Mistaken youth thy Love to Frenzy wrought

Spurnd Calm Reflection and each Sober thought!

A little Time had showd can Charlots Charms

Had Died and faded in a Werters Arms!

For Guilt and meanness ne’er with Thee could dwell

Thy Heart was formd for Genuine Honors Call

Thus had you triumphd oer the fair ones Fall

Still your own hand had aimd the fatal Ball

Mercy itself had scarce your Crime forgiven

While now we Hope you, yet may enter Heaven!

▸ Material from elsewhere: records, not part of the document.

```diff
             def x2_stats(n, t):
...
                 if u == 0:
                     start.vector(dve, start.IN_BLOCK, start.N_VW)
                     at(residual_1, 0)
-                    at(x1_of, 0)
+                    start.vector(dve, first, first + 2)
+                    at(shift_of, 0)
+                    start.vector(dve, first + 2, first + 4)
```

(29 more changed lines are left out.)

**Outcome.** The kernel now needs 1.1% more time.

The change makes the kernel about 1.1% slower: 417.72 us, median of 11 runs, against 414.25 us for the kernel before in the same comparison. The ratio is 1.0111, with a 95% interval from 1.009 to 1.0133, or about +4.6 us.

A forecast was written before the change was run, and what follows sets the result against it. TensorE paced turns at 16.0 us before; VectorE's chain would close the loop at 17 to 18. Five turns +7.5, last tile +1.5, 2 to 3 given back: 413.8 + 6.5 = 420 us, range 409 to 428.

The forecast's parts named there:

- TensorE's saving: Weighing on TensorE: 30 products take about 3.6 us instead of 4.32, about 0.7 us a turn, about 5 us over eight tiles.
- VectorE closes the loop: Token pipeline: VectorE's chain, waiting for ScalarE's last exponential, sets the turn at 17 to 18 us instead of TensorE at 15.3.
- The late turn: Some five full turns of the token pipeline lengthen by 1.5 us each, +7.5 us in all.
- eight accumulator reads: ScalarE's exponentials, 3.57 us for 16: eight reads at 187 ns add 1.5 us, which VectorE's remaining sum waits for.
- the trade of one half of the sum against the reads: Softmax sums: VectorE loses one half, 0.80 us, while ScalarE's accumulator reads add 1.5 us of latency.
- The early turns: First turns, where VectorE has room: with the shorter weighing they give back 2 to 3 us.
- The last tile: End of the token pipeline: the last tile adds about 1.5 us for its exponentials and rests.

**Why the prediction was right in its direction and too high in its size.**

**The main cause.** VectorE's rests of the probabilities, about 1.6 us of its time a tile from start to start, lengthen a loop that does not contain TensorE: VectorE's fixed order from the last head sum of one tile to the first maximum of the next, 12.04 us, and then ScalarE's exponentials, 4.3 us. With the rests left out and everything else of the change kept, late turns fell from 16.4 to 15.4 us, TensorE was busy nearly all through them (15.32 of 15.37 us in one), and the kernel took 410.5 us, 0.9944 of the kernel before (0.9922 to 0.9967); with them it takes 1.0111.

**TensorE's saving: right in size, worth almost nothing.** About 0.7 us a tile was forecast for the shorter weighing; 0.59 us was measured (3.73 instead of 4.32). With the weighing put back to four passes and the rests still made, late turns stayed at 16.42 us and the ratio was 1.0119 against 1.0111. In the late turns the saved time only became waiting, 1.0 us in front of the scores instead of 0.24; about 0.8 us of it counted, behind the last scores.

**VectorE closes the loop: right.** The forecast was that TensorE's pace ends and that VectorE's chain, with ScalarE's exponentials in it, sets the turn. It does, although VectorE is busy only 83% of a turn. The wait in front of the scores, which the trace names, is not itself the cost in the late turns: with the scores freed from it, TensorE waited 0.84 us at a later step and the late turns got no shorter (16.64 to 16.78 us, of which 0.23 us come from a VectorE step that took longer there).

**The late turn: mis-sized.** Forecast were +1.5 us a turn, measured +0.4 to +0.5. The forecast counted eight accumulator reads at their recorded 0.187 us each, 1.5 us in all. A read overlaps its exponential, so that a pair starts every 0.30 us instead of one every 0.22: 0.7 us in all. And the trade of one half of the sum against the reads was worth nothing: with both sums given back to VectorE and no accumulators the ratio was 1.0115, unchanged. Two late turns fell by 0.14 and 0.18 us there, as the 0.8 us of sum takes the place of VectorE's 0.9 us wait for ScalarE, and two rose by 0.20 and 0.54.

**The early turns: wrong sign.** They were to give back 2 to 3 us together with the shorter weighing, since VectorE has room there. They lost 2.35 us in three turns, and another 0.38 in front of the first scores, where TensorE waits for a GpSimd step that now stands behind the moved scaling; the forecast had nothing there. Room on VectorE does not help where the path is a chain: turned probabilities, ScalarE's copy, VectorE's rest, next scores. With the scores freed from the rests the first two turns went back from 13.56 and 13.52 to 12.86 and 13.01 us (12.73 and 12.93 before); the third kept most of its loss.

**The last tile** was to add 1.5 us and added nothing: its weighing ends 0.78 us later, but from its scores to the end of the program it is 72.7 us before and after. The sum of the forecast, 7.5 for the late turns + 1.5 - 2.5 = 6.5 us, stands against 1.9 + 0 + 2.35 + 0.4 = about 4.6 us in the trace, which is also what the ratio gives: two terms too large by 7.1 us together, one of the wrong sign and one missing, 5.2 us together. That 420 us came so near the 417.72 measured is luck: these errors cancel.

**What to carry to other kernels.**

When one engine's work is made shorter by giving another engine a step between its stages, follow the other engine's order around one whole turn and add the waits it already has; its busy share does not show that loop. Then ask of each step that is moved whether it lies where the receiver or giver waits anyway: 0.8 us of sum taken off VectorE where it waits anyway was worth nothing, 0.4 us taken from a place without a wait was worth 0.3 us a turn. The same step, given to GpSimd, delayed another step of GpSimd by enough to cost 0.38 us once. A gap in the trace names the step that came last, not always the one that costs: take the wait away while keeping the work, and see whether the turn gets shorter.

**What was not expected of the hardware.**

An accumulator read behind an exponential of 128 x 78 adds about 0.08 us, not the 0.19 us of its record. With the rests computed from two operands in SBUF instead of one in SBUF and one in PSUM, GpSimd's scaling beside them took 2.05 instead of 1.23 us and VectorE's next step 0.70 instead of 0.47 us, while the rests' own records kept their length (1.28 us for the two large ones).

26 In Book VIII:7, Aristotle writes: “But there is another kind of friendship, viz. that which involves an inequality between the parties, e.g. that of father to son and in general of older to younger, that of man to wife and in general that of ruler and subject. And these friendships differ also from each other; for it is not the same that exists between parents and children and between rulers and subjects, nor is even that of father and son the same as that of son and father, nor that of husband to wife the same as that of wife to husband. … In all friendships implying inequality the love also should be proportional, i.e. the better should be more loved than he loves, and so should the more useful, and similarly in each of the parties, then in a sense arises equality, which is certainly held to be characteristic of friendship.” (Aristotle 220) Schweitzer provides an extended overview and bibliography to understand the ancient context of friendship doctrine and its mutations during the early following centuries (CitationSchweitzer 27–72). A distinction between my point here and Schweitzer’s argument is that the scholar is discussing the issue of egalitarian friendship among women and as a form of female empowerment in early American female to female friendship. In proposing the replacement of a sentimental relationship between a man and a woman with one of friendship, Fergusson implies a preexisting equality between men and women that would allow it to function better than love.